The statuary may attract walk-ins, but the burlwood is doing a brisk business as well. Many customers come in to admire the table tops and coffee-table bases. Parodi’s furniture ships around the country and around the world.  

Parodi is eco-conscious, emphasizing that his business is Audubon Society-approved. “I believe that when the forests are gone, we’ll follow.” He notes that the collapse of Mayan civilization in Mexico came about at least in part because of their slash-and-burn agricultural practices. But he doesn’t want to be hypocritical. “I can live off a tree for three years,” he says. “So it’s easy for me to throw stones at glass houses. I don’t want to be self-righteous about it.” When it comes to protecting old-growth forests, he notes, California is a lot better than many parts of the world. 
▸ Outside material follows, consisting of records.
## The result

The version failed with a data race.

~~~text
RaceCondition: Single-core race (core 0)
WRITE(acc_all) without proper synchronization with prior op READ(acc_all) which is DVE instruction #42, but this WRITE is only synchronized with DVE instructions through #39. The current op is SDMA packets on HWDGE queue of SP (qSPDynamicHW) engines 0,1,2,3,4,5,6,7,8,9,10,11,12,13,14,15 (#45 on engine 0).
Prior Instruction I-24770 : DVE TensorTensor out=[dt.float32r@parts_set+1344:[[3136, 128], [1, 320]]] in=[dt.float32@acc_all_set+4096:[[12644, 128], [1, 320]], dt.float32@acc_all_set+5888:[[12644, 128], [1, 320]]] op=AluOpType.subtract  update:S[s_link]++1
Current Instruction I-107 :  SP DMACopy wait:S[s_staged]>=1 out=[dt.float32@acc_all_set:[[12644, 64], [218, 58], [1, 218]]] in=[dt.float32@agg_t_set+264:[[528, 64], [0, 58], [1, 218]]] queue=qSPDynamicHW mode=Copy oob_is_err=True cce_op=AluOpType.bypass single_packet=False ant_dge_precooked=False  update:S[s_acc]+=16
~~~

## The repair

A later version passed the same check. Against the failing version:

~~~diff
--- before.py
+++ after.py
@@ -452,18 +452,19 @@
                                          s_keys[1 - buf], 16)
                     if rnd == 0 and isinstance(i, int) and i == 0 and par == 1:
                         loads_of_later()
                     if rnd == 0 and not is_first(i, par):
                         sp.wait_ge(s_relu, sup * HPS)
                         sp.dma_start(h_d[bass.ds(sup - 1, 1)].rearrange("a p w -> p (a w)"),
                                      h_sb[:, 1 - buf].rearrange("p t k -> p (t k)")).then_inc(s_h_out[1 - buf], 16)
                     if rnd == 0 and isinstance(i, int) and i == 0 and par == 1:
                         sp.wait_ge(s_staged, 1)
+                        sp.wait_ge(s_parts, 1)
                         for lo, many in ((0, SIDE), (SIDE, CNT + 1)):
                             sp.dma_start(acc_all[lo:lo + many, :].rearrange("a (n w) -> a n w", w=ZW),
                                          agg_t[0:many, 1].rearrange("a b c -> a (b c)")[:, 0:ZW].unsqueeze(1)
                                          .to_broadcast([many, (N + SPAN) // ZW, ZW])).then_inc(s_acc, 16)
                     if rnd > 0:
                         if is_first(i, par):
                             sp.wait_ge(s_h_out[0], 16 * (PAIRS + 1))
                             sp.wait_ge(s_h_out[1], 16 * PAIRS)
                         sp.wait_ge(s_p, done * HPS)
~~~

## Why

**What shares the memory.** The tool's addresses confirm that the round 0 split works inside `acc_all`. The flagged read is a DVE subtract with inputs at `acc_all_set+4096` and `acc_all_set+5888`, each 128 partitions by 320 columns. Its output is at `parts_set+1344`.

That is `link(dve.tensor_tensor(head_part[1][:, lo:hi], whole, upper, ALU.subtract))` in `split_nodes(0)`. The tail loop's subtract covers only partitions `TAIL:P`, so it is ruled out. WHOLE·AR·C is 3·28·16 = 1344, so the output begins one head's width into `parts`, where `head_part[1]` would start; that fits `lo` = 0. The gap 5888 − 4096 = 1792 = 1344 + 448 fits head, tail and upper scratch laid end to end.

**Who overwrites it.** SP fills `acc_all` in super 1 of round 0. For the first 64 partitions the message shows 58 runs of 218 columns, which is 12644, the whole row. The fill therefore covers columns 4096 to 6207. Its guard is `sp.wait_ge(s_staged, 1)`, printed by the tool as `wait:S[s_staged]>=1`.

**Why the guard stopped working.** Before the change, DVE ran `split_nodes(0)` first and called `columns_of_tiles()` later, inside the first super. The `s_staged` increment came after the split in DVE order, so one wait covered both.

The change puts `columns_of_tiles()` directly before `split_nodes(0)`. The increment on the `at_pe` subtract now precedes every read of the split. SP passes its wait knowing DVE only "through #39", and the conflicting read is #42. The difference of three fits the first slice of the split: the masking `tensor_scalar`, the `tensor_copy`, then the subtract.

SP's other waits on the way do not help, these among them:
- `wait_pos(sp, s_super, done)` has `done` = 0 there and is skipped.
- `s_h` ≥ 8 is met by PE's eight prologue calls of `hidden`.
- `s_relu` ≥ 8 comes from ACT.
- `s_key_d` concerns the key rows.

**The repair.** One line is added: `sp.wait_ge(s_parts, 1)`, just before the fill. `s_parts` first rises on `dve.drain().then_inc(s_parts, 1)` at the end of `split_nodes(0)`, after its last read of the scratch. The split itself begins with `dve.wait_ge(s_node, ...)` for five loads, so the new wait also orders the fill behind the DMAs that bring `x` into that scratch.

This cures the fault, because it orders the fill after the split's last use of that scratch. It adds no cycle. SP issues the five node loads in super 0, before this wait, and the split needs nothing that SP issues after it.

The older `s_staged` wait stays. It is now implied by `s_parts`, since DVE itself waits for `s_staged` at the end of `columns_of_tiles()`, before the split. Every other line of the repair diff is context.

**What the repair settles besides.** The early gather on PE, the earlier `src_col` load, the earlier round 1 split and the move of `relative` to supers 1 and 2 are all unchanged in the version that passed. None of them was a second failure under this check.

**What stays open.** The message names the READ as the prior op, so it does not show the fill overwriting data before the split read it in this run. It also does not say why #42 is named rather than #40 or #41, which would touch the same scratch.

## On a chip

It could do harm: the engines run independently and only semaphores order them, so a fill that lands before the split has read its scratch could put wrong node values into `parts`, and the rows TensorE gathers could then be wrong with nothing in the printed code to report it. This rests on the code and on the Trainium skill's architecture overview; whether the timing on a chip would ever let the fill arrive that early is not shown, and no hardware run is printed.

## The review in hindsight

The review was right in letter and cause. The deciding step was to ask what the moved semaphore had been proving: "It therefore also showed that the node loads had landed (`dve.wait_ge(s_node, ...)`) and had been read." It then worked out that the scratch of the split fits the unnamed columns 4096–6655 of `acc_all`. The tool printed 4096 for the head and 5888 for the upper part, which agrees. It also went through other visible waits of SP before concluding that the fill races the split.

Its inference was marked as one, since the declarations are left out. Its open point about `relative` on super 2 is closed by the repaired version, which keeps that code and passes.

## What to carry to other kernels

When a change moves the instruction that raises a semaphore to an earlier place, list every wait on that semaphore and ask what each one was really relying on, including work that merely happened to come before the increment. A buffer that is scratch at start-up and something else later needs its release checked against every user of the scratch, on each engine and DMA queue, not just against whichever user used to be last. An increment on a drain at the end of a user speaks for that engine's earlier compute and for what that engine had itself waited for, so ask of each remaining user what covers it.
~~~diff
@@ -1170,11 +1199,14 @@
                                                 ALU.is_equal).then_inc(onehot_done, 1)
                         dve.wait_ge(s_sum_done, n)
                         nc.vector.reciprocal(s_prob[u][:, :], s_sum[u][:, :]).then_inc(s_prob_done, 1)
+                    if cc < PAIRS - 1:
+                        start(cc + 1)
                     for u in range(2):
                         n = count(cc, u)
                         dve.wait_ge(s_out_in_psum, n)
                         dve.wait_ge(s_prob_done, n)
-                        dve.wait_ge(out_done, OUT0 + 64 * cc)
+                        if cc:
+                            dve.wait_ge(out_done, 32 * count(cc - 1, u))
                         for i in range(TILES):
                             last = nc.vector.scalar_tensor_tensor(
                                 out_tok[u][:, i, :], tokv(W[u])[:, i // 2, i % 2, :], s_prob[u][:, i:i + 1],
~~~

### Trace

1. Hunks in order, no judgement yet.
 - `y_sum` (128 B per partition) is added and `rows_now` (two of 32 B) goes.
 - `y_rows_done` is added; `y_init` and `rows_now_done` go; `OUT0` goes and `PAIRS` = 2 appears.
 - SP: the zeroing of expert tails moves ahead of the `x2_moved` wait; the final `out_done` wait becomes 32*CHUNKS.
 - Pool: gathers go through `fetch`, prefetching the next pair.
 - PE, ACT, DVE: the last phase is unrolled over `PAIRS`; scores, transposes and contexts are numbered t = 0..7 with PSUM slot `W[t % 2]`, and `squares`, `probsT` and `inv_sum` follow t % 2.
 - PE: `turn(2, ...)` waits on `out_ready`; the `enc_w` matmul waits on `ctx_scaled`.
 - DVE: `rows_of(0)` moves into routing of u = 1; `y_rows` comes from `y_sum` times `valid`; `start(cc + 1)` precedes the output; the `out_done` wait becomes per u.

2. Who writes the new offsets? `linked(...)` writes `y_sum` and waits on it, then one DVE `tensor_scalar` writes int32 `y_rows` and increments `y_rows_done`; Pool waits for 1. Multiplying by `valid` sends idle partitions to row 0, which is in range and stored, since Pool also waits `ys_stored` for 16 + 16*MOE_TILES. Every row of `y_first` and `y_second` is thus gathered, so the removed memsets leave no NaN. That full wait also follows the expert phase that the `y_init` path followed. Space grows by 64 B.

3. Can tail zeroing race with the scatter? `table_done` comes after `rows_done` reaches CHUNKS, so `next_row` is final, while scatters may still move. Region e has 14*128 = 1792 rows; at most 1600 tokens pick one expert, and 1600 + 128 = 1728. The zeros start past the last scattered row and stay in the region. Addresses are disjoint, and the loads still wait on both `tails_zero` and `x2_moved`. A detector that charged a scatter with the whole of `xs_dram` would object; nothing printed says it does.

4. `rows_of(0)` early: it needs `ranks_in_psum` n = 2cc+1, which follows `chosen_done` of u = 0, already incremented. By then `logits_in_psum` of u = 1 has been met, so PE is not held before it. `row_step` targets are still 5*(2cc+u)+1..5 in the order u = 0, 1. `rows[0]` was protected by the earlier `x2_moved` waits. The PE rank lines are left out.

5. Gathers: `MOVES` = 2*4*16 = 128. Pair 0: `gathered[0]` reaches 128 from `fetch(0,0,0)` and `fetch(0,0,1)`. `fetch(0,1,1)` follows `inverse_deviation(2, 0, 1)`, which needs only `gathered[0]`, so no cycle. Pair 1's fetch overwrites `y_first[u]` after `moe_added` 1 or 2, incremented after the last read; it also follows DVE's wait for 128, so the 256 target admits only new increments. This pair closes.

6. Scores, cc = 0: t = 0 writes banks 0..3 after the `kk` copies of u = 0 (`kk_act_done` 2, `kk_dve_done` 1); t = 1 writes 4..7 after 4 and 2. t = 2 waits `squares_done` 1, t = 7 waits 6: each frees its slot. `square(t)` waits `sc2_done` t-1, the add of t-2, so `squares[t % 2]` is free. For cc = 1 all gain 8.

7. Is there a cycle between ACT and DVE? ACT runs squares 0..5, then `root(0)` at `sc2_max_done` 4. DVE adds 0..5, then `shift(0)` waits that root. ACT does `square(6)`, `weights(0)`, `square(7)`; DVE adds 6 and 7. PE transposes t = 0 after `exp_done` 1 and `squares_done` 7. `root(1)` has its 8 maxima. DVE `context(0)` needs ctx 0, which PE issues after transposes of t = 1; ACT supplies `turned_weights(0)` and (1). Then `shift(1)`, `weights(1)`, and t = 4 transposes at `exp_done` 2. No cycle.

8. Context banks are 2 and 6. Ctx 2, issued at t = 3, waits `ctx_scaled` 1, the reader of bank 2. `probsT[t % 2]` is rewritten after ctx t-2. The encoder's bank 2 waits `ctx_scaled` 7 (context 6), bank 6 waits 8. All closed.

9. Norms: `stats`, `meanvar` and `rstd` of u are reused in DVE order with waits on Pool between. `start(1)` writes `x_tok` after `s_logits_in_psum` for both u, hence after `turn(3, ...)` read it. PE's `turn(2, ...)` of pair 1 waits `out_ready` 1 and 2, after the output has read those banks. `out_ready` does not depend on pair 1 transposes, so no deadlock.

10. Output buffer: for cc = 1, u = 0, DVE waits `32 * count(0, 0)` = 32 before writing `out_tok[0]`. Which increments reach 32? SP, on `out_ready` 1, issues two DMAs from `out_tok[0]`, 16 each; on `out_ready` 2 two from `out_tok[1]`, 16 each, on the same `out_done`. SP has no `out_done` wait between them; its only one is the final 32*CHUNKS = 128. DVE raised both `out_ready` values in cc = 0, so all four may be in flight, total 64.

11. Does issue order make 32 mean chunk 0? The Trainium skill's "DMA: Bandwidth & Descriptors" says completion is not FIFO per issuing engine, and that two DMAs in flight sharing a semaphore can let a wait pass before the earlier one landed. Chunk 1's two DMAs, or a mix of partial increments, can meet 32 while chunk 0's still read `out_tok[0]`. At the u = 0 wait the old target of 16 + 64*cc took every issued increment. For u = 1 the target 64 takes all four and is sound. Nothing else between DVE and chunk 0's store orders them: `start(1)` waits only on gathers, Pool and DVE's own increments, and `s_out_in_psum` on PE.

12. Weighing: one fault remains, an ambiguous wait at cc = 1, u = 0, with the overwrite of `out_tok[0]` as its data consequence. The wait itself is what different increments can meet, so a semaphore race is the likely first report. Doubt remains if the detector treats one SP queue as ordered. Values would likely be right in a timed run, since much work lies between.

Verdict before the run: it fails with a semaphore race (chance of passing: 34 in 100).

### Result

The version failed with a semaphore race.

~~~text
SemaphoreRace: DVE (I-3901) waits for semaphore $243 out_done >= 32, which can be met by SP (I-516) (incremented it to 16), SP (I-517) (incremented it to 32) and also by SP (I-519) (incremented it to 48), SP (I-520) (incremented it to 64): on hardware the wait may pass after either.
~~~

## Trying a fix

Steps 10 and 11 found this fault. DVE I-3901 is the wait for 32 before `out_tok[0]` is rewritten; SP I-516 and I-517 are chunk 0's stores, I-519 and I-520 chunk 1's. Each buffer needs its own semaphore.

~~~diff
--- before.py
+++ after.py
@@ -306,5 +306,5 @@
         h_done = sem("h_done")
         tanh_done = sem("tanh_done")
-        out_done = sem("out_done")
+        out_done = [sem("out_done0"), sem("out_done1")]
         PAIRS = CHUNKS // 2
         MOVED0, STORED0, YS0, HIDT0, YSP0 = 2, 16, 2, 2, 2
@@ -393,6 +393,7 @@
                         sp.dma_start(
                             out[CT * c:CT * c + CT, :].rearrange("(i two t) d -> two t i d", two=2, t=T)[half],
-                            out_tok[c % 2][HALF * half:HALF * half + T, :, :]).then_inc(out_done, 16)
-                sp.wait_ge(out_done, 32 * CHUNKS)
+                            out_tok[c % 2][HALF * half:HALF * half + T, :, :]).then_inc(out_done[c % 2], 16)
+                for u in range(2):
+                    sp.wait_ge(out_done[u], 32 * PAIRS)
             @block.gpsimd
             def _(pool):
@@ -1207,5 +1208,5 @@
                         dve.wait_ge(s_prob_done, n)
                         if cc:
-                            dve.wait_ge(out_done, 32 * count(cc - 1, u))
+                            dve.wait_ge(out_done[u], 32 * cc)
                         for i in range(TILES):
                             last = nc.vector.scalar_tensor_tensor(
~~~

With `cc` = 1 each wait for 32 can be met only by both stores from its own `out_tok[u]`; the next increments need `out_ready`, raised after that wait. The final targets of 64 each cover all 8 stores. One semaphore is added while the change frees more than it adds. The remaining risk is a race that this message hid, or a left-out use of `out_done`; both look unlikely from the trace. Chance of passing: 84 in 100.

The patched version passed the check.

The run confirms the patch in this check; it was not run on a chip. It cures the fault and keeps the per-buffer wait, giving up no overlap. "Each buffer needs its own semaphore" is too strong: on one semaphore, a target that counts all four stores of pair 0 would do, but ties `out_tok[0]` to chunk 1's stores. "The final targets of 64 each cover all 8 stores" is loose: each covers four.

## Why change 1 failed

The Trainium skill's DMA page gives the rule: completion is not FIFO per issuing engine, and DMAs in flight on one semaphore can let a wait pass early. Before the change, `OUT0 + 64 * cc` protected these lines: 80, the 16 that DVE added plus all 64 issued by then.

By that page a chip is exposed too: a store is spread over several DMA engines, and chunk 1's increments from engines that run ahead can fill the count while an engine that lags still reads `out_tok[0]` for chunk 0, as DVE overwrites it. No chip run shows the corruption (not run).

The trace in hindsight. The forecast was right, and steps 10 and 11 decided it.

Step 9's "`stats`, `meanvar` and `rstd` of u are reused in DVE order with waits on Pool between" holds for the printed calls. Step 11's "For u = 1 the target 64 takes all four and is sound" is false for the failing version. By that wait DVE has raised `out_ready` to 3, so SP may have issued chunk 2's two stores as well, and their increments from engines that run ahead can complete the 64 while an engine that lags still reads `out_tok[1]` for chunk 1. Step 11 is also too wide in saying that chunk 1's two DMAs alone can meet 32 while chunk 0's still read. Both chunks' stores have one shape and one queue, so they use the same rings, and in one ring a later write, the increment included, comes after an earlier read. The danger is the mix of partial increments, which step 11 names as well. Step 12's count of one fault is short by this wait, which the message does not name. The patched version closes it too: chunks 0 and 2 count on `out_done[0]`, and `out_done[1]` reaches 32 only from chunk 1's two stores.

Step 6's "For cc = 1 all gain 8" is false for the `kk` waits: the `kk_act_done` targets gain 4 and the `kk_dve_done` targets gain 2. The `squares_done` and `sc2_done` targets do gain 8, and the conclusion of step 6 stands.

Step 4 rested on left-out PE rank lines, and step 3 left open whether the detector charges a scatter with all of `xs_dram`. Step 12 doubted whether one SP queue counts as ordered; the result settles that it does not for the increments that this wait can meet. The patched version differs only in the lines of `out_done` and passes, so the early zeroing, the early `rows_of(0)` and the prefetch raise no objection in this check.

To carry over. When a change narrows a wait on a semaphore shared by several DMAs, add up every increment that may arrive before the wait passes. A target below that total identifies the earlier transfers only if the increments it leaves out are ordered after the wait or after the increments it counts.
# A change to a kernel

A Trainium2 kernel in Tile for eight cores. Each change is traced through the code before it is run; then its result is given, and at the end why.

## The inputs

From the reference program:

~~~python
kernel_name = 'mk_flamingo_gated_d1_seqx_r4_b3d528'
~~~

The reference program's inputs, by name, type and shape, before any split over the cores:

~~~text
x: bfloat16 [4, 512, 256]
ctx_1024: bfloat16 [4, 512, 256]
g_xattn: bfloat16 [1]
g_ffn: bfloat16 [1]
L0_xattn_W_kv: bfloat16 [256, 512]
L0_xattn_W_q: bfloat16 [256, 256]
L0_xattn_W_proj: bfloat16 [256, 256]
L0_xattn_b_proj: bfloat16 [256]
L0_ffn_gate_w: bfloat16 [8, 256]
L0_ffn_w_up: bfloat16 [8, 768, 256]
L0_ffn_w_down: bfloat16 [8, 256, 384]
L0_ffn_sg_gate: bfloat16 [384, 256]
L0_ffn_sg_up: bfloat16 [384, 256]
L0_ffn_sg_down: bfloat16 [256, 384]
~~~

An Alameda native, Parodi has been working in wood since he was nine years old. He opened his first burlwood shop in Alameda in 1971 and moved the business to Berkeley in 1978. In that time, he’s seen competition dwindle away to almost nonexistent. “It was very popular at one time,” he says of woodworking, “But it’s hard to make a living. There used to be burl shops all over the place. Now I think the nearest one is in Santa Cruz.” During lean times, Parodi has finished furniture, worked odd jobs, and performed as a guitarist, including gigs with the 1980s local bar band The Procrastinators. 

He’s weathered good times and bad, windfalls and financial setbacks. He has overcome health problems that threatened his livelihood. He is, astonishingly, allergic to sawdust (he gets around this by wearing a special mask when cutting or sanding) and he has minor problems with carpal tunnel syndrome. He combats this with a strict health regimen, eating only certain foods, exercising, and lifting weights every day. 

“A lot of my friends are starting to retire,” he reflects. “I never even thought of retiring. It’s not like I’m sitting all day at a desk job, just waiting to get enough money so I can quit.” 

After all the years of good and bad, watching others drop out of woodworking for more comfortable jobs, Parodi has no regrets. His long persistence has paid off. Today, he says, he has more work than he can handle. The customers find him.  

“This is the kind of business where the harder you work, the more it will bless you.”